If P1 and P2 have the same domain PC, then the (optional) third argument P receives a CELL whose domain is PC. (In other words, P receives the minimum of P1 and P2.) See POLYHEDRON[arecompatible] and minimum.

convert/CONE
```convert(P::CELL, CONE)::{FANCONE, CONE}
```

If the domain of P can be converted to a fan (i.e., if all non-empty cells have the same lineality space) then the result is a FANCONE whose domain is this fan. Otherwise, it is an ordinary CONE. See PCOMPLEX[convert/FAN].

convert/POLYHEDRON
If applied to a CELL, this functions removes the domain information. (That is, this function behaves exactly as for a POLYHEDRON.)
domain
```domain(P::CELL)::PCOMPLEX
```

The domain of P. This is the polyhedral complex to which it belongs.

minimum
```minimum(P1::CELL, ...)::CELL
```

The minimum of the given arguments, i.e., the largest cell contained in all of them.

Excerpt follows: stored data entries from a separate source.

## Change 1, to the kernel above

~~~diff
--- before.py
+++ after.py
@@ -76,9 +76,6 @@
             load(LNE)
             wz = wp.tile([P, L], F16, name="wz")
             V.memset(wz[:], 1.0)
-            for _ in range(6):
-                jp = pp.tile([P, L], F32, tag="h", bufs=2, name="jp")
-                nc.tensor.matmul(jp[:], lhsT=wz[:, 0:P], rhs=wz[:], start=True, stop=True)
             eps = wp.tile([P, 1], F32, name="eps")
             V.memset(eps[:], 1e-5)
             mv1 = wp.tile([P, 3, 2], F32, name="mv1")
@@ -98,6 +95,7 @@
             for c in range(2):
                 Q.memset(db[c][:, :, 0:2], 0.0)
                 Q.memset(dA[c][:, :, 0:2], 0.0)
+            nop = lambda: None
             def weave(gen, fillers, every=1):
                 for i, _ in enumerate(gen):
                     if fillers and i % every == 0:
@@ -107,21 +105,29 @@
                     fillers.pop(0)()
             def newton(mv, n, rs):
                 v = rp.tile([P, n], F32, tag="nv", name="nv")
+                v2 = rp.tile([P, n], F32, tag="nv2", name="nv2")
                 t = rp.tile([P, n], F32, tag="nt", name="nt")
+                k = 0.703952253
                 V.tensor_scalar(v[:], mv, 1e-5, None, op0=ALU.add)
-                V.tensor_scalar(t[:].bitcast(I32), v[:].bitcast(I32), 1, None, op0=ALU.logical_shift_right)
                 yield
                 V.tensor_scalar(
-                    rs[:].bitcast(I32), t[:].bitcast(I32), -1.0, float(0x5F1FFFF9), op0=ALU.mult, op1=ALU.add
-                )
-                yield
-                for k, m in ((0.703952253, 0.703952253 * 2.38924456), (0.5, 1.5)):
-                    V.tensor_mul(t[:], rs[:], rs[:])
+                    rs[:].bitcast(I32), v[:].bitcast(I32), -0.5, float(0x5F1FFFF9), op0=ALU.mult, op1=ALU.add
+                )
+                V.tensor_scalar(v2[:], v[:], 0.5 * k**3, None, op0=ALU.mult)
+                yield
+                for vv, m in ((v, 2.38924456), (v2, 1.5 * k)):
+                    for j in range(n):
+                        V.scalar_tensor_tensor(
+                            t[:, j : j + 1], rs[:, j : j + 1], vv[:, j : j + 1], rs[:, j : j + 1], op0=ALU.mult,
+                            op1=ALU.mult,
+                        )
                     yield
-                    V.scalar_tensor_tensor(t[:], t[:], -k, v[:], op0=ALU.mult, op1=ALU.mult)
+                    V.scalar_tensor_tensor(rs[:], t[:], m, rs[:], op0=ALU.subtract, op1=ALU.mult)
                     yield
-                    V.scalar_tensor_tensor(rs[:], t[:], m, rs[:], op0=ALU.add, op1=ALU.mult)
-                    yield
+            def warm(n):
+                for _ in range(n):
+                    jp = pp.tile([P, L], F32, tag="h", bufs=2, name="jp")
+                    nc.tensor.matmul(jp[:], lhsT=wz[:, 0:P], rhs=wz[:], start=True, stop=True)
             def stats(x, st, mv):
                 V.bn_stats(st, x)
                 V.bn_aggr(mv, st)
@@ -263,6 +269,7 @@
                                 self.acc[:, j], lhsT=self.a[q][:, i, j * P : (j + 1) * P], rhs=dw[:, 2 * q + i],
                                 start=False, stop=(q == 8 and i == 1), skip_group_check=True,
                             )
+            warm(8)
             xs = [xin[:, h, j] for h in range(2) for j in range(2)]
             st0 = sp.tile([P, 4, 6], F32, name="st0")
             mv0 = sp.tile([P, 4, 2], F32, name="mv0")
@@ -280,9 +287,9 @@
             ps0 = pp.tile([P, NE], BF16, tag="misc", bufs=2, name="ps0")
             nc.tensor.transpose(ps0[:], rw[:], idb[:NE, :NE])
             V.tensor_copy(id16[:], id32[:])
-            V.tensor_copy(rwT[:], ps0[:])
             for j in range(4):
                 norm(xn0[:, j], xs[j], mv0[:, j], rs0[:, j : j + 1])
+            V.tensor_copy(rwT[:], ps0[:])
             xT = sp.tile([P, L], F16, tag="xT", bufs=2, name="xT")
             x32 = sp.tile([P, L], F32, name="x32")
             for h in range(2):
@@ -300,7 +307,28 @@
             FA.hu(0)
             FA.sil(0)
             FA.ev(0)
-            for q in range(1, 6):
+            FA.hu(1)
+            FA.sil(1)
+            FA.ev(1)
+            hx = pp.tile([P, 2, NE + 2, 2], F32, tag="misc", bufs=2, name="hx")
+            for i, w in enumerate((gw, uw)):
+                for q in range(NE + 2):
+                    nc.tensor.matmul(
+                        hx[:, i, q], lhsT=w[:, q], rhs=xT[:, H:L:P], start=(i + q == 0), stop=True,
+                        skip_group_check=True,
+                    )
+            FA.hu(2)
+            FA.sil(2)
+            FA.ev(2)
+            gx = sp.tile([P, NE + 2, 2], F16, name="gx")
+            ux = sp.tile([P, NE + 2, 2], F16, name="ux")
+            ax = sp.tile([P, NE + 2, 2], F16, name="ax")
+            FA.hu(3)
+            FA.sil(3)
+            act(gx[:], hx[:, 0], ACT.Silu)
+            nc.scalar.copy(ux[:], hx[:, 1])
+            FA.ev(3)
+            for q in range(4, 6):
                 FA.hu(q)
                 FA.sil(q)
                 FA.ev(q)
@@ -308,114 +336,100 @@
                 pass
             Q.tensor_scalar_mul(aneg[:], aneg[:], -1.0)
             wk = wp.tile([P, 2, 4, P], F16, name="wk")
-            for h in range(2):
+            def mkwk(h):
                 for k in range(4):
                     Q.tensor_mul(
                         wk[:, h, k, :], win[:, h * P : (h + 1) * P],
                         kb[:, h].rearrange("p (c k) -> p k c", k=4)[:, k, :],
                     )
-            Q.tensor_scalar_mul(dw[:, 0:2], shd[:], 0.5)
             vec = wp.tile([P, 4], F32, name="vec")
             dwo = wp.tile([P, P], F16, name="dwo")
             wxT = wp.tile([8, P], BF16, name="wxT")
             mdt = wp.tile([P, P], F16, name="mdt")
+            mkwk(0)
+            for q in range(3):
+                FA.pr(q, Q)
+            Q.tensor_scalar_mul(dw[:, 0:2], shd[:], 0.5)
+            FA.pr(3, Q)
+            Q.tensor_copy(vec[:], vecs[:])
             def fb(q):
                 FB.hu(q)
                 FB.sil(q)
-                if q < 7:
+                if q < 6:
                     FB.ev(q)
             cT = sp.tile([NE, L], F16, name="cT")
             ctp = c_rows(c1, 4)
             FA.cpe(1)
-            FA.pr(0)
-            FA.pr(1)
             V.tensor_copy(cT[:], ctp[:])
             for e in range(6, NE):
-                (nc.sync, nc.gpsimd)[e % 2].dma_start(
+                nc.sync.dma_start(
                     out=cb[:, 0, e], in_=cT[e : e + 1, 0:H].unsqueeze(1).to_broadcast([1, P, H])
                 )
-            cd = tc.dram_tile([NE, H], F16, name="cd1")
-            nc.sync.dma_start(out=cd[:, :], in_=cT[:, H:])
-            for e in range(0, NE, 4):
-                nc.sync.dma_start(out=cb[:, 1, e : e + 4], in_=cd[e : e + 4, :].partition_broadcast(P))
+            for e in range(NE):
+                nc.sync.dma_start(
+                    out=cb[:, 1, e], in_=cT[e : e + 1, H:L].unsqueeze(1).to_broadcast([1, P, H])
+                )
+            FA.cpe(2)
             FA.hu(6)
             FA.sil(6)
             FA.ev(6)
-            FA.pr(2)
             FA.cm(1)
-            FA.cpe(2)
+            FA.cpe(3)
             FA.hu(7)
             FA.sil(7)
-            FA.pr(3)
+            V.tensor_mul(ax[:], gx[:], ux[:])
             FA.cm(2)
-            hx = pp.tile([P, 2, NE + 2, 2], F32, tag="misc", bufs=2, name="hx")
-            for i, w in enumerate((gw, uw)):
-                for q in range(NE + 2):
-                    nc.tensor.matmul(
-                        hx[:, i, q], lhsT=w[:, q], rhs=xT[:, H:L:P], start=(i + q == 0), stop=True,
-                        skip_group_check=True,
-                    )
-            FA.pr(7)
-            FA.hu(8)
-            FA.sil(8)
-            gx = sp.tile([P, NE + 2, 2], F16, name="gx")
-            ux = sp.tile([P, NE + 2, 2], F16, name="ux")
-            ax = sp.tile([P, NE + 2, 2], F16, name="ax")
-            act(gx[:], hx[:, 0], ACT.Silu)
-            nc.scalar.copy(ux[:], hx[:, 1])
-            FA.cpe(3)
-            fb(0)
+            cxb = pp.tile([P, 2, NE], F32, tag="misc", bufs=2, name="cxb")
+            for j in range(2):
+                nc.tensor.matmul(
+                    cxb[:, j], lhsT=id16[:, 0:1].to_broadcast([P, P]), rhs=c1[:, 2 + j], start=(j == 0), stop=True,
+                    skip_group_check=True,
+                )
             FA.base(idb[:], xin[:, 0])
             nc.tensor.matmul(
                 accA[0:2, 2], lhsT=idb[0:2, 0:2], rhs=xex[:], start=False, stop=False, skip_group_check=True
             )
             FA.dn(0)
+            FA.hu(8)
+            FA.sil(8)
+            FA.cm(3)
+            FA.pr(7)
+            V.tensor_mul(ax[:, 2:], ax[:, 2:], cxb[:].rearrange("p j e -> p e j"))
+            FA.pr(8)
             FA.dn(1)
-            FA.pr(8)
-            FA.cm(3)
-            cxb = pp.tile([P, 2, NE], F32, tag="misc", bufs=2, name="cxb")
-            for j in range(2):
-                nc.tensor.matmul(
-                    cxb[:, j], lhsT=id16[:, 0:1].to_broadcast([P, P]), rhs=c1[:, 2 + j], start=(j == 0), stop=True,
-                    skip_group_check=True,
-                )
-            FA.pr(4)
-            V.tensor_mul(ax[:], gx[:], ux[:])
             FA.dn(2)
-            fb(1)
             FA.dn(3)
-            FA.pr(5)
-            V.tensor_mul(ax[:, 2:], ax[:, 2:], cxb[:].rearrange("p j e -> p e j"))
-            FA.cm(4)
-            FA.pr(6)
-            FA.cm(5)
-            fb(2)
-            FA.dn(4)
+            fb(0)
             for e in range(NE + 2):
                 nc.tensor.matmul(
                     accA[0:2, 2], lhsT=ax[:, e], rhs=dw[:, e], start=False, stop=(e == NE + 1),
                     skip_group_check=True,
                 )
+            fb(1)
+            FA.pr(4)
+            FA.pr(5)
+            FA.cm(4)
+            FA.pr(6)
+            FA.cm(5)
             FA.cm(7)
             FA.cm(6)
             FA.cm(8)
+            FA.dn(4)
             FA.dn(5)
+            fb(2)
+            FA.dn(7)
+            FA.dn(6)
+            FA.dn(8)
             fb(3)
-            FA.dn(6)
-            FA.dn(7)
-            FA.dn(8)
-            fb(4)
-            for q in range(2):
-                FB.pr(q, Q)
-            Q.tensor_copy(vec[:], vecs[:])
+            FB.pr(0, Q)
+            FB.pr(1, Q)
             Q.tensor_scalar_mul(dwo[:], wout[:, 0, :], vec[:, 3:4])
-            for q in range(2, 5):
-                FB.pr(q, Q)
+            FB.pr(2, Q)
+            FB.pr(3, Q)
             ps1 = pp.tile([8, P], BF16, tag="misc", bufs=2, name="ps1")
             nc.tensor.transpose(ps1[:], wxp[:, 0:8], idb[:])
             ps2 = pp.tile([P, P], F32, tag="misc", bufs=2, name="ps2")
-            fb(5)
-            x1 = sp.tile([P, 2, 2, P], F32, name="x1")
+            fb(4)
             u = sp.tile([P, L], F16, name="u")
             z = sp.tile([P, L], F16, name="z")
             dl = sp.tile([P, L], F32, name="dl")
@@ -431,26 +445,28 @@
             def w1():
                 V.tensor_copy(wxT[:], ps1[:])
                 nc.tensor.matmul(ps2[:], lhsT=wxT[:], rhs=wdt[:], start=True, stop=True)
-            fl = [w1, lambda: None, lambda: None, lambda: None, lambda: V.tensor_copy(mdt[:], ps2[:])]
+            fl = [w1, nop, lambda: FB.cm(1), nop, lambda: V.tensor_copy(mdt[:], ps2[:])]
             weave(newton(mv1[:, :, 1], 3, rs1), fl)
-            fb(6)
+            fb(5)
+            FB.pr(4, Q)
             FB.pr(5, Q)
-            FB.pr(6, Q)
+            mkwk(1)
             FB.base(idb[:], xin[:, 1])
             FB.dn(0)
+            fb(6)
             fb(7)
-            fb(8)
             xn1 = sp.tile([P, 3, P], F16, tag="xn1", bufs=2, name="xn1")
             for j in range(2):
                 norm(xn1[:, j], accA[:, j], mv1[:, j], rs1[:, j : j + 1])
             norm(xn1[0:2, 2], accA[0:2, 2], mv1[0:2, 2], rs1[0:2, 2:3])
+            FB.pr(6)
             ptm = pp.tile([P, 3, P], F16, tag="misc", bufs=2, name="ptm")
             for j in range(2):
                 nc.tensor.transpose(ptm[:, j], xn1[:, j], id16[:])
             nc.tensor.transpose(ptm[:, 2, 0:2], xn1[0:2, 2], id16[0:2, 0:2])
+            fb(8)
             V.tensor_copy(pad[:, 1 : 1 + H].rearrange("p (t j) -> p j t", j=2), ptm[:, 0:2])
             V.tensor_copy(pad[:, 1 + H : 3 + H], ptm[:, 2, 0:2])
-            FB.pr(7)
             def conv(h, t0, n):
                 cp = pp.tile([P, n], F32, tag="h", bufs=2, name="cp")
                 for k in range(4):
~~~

All arguments must have the same domain; at least one argument must be given. Note that the minimum is just the intersection of the arguments (but with the additional domain information).

maximum
```maximum(P1::CELL, ...)::{CELL, 'FAIL'}
```

The maximum of the given arguments, i.e., the smallest cell containing them all. If no such cell exists, the functions returns FAIL. All arguments must have the same domain; at least one argument must be given.

preimage
```preimage(P::CELL, A::{mat, rational, real_infinity}, v::vec)::CELL
```

The result is a CELL whose domain is the preimage of the domain of P. See POLYHEDRON[preimage] and PCOMPLEX[preimage].